Cameron Duodo28 The author, Cameron Duodo

Tue, 1 Jun 2021 Source: Cameron Duodo

`A great tree has been uprooted” in the Asante kingdom of Ghana!

This is how the Asante – incorrectly dubbed the “Ashanti” by colonialist and neo-colonialist writers – announced the death of their king. He was Otumfuor Opoku Ware II, and he has just joined his ancestors at the age of 79, after reigning for 29 years. He will be buried next week.

Okay, so some king has died in the North. So what? The event is noteworthy because Asante has a special place in the history of anti-colonial heroism in Africa. For example, in 1824, when Sir Charles MacCarthy, a Briton, attempted to extend British rule into Asante, his army was clobbered and his head cut off, to be attached to the Asante talking drums.

It was not until 50 years later that Sir Garnet Woleseley was able to lead a British force into the Asante capital, Kumase. Asante “rebelled” again, and in 1896 another British invasion occurred. It is one of the ironies of history – hardly ever taught to African students – that the founder of the Boy Scouts, Major RSS Baden- Powell, was in charge of the 1896 invasion.

Baden-Powell, who taught the Boy Scouts their so-called “code of honour”, exulted in looting the ancestral burial tombs of Asante, in the “Stool House” at Bantama, in Kumase. He carried an enormous collection of sacred gold ornaments back to Britain. After stealing its contents, Baden-Powell burned down the sacred Stool House. “A splendid blaze it made,” he wrote. So much for the brotherhood of humans, as preached by the Boy Scouts.

I saw some of the “loot” in London in 1982, at an exhibition called Asante Kingdom of Gold. It was quite disgusting to see so many indescribably beautiful works of art, from your own culture, kept in a British museum which does not even normally put it on show, but hides it in basements, alongside collections from the equally “primitive” Zulu or Matabele kingdoms.

The British government has returned the Stone of Scone, seized after a similar war with Scotland, but won’t hear of returning Africa’s cultural treasures to Africa. For a people like us who have been relegated to the ranks of the “uncivilised” for so long by Euro-American writers and anthropologists, this is certainly a double punishment. But what can we do?

I mentioned the Asante talking drums. What are these? You see, the Asante language is an example of the beauty at the heart of many African cultures. In Asante, what can be said with imagery is never said in plain tongue; what a proverb can make plain is never stated as fact. Every technique of poetry is employed: rhyme, assonance, apostrophe, simile and especially alliteration (yes: crafted by so-called “illiterates”).

The language, being “tonal”, lends itself to imitation by drums – one “male” (deep sound) and the other “female” (light in tone). These drums, called Fontomfrom or Atumpan, are used to recount whole tracts of ancestral history, which serves to “psyche up” the current king.

When the king of Asante is walking in public, the drums remind him that: “Obrempong nante bre, bre. (The mighty one steps softly, softly.)”

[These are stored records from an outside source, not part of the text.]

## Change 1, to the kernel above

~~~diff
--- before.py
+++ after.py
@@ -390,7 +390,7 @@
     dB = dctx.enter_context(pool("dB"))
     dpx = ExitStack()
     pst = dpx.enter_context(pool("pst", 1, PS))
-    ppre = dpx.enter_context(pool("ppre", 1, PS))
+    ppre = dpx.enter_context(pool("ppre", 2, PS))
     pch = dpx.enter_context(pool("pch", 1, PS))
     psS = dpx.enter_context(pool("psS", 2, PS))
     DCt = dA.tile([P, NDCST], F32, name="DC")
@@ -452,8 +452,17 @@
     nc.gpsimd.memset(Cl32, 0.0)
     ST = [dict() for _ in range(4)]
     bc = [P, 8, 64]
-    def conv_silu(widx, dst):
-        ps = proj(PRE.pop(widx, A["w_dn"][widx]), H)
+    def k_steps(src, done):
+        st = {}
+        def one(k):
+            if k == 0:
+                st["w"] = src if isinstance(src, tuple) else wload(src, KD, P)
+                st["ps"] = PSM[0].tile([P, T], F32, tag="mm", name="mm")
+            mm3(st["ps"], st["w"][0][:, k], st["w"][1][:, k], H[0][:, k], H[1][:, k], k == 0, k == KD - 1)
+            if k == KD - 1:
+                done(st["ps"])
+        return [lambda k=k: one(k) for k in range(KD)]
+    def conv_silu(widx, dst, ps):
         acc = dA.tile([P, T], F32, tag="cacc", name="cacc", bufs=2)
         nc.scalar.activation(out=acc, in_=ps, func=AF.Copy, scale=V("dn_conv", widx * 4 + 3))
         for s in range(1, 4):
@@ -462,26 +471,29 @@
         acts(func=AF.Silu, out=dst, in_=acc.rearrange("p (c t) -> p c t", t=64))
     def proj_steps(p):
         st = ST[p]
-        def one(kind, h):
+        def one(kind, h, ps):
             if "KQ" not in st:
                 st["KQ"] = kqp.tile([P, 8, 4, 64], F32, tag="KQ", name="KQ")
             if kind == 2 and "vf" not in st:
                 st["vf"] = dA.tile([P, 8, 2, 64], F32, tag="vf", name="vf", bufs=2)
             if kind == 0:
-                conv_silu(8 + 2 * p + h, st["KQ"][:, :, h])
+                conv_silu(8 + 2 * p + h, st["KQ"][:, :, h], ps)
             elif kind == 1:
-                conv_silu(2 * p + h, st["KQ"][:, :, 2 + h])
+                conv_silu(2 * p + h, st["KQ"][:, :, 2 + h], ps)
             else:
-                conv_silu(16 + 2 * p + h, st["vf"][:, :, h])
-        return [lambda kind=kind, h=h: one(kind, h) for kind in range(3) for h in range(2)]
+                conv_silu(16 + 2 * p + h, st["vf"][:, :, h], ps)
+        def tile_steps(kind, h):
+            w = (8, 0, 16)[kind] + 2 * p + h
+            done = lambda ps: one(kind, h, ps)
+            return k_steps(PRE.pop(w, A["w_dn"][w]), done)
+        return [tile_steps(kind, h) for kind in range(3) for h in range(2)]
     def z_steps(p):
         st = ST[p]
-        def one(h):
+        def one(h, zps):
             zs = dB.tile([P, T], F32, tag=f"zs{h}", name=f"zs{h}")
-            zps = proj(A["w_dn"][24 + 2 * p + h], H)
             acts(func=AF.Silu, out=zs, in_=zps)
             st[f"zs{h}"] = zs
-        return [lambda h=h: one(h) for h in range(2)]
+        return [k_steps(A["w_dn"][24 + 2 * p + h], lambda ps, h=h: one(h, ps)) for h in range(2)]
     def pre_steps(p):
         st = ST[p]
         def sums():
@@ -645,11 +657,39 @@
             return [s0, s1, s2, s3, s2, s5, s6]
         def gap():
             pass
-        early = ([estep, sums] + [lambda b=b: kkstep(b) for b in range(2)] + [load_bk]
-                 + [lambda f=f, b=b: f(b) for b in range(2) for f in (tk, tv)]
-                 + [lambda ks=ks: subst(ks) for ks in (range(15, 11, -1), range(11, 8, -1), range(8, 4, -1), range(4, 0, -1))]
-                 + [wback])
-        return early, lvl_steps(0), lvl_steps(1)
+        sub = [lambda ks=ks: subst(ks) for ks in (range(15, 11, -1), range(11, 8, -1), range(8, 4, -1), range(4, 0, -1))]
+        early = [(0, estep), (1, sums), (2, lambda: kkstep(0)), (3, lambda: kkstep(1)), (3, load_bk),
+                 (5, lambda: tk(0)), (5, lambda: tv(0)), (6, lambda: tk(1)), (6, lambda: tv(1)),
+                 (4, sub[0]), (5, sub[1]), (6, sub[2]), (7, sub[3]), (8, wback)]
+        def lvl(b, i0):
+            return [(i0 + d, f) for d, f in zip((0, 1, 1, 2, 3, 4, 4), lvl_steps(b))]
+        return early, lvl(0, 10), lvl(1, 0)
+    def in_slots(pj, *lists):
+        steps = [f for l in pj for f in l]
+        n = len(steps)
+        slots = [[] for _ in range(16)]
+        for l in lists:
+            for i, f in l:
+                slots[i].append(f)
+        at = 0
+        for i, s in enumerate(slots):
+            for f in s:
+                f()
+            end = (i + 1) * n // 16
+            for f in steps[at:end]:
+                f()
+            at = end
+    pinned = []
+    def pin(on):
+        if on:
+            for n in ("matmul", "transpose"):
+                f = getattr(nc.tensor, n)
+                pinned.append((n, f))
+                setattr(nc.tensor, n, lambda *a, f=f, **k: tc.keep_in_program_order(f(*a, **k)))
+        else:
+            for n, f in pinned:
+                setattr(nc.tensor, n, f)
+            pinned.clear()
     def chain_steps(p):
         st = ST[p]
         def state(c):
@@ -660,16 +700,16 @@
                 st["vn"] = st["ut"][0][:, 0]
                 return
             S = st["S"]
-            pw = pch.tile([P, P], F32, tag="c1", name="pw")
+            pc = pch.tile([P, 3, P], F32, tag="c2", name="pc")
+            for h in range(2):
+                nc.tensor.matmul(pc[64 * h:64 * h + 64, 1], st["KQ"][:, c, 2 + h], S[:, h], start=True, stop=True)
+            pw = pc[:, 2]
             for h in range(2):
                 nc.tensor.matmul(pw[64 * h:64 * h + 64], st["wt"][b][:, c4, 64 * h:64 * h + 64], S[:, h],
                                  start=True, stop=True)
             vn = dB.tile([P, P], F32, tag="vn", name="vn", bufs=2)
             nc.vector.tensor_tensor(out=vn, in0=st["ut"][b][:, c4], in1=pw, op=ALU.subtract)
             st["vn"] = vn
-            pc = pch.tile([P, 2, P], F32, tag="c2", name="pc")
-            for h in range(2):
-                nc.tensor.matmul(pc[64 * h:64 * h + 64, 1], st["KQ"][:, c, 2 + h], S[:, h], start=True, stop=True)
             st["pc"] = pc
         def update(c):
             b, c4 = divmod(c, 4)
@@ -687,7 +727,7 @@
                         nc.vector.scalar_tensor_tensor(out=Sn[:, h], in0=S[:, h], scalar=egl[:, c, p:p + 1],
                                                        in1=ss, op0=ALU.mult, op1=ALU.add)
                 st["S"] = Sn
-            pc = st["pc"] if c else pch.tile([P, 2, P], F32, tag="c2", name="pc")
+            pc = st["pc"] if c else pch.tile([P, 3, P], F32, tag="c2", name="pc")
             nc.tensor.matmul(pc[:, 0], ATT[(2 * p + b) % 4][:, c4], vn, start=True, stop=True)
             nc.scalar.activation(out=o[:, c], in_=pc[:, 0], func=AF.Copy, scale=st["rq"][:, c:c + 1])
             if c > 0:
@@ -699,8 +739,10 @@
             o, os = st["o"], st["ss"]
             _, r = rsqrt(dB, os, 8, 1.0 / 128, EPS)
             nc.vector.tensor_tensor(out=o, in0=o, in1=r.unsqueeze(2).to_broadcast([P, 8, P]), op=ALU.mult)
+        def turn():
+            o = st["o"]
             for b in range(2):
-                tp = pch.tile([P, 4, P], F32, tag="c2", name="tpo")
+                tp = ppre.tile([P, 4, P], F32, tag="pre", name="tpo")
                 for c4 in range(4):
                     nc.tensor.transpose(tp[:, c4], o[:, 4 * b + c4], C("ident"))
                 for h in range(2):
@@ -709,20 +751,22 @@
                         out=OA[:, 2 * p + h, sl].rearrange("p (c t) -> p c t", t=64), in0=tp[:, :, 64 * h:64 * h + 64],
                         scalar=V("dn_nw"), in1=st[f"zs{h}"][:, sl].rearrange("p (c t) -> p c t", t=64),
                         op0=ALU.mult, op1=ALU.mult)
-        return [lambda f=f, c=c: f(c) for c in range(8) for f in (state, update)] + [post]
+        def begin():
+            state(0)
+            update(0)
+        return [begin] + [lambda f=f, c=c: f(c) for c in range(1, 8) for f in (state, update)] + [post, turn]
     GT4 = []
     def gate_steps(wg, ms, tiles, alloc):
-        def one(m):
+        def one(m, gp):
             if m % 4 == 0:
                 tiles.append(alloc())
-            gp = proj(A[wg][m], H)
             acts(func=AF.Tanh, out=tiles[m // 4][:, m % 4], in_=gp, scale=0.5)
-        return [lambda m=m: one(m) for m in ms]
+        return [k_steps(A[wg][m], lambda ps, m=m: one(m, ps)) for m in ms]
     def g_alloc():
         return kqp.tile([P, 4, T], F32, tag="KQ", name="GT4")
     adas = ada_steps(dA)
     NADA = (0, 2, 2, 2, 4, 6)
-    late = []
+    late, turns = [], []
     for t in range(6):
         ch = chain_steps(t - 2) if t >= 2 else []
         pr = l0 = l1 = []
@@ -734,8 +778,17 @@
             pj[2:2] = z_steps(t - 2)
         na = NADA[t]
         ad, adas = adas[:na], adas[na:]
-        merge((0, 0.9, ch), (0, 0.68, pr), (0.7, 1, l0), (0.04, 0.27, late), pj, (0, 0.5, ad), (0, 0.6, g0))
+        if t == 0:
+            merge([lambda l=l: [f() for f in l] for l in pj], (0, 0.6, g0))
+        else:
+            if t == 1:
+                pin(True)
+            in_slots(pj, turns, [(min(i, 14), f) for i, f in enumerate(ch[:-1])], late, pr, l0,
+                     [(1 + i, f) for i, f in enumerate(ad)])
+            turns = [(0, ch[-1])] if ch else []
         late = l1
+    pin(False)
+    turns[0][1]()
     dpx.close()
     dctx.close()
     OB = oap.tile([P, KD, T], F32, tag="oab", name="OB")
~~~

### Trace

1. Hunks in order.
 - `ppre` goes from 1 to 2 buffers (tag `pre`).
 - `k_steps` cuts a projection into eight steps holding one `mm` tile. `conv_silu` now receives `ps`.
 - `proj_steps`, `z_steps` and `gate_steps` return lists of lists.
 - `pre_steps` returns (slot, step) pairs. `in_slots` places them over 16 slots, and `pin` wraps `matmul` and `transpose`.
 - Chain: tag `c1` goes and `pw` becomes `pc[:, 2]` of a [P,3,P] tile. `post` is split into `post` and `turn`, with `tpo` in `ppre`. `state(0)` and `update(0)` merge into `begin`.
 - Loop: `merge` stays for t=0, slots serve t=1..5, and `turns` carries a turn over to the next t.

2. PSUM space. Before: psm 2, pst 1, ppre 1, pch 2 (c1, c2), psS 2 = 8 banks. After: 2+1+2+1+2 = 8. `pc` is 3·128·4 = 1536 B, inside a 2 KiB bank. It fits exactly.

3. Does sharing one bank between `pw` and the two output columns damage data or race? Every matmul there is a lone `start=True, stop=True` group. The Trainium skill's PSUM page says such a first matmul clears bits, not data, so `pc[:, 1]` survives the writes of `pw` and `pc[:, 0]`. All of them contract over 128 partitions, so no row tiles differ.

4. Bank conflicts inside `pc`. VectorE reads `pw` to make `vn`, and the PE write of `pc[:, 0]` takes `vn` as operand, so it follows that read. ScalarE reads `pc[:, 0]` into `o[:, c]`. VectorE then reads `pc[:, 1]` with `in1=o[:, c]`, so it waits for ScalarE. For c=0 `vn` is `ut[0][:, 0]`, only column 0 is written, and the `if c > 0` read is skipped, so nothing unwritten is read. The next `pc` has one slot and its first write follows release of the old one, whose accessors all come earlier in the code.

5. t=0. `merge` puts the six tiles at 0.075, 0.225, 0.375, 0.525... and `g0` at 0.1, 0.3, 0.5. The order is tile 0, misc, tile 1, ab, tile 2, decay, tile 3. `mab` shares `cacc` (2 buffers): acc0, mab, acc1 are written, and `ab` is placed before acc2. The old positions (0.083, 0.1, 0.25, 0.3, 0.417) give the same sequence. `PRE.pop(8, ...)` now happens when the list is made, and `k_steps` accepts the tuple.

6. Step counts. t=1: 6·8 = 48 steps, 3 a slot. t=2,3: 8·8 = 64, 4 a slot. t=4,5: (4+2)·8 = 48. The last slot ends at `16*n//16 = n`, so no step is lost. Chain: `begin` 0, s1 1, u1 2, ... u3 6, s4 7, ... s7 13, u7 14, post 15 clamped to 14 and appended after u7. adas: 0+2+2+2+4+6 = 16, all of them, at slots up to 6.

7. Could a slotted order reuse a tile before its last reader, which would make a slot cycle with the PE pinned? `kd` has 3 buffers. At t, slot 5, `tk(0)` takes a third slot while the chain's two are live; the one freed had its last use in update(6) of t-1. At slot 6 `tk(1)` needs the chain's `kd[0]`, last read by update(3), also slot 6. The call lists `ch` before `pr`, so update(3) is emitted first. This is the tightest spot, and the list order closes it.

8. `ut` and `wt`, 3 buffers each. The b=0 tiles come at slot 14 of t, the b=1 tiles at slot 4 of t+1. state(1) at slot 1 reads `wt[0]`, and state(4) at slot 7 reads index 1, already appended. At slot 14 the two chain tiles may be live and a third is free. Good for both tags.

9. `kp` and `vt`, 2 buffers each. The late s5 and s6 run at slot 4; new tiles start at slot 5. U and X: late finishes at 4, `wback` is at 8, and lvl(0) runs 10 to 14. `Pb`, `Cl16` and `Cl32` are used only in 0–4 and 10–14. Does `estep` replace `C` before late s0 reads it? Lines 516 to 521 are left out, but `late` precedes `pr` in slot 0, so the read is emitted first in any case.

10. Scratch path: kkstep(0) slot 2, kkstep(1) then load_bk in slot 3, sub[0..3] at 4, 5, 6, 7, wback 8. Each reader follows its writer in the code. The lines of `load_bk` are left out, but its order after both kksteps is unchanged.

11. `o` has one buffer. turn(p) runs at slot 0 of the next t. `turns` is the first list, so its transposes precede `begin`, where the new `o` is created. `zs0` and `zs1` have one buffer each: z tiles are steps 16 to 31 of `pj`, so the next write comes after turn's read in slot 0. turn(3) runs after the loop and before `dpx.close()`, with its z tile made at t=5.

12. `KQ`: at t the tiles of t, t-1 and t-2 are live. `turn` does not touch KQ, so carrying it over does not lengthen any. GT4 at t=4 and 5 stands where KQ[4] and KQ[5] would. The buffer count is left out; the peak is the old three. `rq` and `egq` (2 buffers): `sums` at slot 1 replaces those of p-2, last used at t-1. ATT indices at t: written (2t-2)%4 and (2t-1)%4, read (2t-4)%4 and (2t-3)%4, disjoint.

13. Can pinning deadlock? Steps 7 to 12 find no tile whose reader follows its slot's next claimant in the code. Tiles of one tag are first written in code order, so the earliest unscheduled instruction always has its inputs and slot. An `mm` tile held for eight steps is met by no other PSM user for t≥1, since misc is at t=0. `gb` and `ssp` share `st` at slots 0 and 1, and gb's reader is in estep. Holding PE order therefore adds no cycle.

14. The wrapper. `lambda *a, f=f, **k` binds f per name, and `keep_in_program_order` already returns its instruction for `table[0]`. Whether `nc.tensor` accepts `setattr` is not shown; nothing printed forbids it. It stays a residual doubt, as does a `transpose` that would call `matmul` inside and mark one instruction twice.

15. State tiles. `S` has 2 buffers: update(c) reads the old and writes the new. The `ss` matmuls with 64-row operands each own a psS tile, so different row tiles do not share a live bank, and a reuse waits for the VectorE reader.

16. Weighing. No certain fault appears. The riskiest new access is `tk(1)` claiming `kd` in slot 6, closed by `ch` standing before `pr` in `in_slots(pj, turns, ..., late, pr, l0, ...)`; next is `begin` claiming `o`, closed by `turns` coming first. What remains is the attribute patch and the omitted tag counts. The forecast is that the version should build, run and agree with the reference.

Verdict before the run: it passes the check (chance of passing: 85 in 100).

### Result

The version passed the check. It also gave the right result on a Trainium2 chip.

When the king is receiving important guests, the drums recite encomiums to him:

Osei, wo na woworo kawa firi wo mmatiri so!

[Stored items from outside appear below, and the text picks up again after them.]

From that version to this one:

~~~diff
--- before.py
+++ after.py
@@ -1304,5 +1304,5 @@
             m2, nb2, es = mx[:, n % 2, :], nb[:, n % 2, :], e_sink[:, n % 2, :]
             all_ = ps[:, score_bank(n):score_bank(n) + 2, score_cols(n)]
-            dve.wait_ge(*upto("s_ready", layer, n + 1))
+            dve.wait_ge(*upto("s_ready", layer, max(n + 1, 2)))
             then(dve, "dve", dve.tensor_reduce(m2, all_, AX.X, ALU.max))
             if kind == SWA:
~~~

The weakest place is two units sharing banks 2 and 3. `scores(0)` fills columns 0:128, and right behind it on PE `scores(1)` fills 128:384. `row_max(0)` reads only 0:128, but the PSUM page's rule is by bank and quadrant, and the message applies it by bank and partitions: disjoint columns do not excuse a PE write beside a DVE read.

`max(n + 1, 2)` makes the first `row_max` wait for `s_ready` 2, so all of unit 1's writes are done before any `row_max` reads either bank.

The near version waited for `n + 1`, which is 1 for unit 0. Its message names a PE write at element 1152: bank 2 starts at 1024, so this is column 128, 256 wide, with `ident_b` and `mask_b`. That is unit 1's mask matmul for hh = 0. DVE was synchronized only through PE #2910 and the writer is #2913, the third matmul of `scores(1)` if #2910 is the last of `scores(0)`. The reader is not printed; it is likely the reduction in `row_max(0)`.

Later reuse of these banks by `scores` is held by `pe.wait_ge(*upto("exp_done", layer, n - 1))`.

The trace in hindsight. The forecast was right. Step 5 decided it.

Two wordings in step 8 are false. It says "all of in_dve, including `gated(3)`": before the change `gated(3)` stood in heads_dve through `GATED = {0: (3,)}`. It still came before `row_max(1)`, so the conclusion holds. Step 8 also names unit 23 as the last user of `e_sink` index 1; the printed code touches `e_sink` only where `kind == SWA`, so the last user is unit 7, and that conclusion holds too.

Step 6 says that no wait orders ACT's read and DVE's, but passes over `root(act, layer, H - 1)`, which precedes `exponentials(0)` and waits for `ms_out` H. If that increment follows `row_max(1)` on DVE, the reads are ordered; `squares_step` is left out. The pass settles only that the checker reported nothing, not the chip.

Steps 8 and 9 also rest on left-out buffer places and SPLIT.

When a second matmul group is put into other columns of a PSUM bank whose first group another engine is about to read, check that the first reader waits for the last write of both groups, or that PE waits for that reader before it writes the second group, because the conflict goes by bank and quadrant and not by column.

Kurotwiamansa a wonnsuro hwasuo.

Wo na wodi sika atomprada

Wo ho ye hu, who ye hu, wo ho ye hu.

(Osei, you are the king who can take his ring off from the shoulder-end of his arm!/You are the leopard that fears not the dawn’s dew in the deep forest./You are the one who spends gold that is so pure that it does not to be refined./You are awesome, you are fearful, you are terrible to behold.)

I wish you could hear someone interpreting these drums, as they imitate the human voice, as it recites these words! The speech/drum rendition of poetry is a remarkable skill and one which will, hopefully, be taught in the best African schools one day, alongside (say) the skill of playing in a Western symphony orchestra.

Because the Asante did not have writing, the drum language is extremely important to them, for without accurate history, there can be no authentic succession to the legendary “Golden Stool” (throne) of the Asante.

The story of this Golden Stool is another formidable panel in the Asante cultural armoury. When king Osei Tutu founded the kingdom in the mid-17th century, it was made up of a group of disparate, semi-autonomous nation-states, given to much wrangling between themselves. So Osei Tutu asked his spiritual counsellor, a “super-sangoma” called Okomfo Anokye, what could be done to cement the nation permanently together.

Anokye asked the king to assemble the entire nation at one place. Then, having heightened their sense of credulity with an adequate display of drumming, dancing and magical skills, Anokye caused a golden stool to descend from the heavens, in a cloud of dark dust. The gathering cheered to the high heavens.

But Anokye wasn’t finished: he then asked the male and female heads of each clan to donate some of their pubic hair, as well as fingernails and toenails. He burnt the mixture into a powder, (mmotor) smeared some of it on the Golden Stool, and gave the rest to the gathered potentates to drink.

Anokye then proclaimed: “From now on, the souls of all of you and your descendants are inextricably bound up with the fate of this Golden Stool. If it is ever lost, so will your clans be.”

From that day to this, the Golden Stool of Asante has exerted a hold upon the Asante mind that is impossible to comprehend. For instance, in 1900, when Asante had been finally conquered by the British, and its king, Prempeh I, exiled to the Seychelles Islands, the British governor, Sir Frederick Hodgson, paid a triumphant visit to Kumase. At a durbar held to welcome him, he committed a serious gaffe by haughtily demanding: “Where is the Golden Stool? Why am I not sitting on it this moment?”

The Asante quietly left the durbar ground to prepare for war. For Hodgson had committed sacrilege: not even the Asante king is allowed to place his bottom on the Golden Stool! When the king is enstooled, he is held up to hover over it, but is not placed upon it. And for a white man to demand that his bottom should be placed on it was to the Asante, no less than a declaration of war.

So, led, of all people, by a woman warrior called Yaa Asantewaa – the bravest male warriors had been exiled with king Prempeh to the Seychelles – the Asante besieged the British party in their fort. At night, when the Asante war drums boomed around the fort, the British played 'Rule Britannia' on a phonograph as a retort or “reply”! It must have been one of the most bizarre episodes in the comic history of colonialism.

The Britons were spared their lives only because the Asante knew that king Prempeh would be a goner if they killed the British.

This fascinating history will be commemorated in the next few days, as Asante bids farewell to Otumfuo Opoku Ware II.

In case you wondered, I am not an Asante. In fact, my Akyem people were feared by the Asante, after they broke away from their common Akan hegemony! But that’s another story for another day.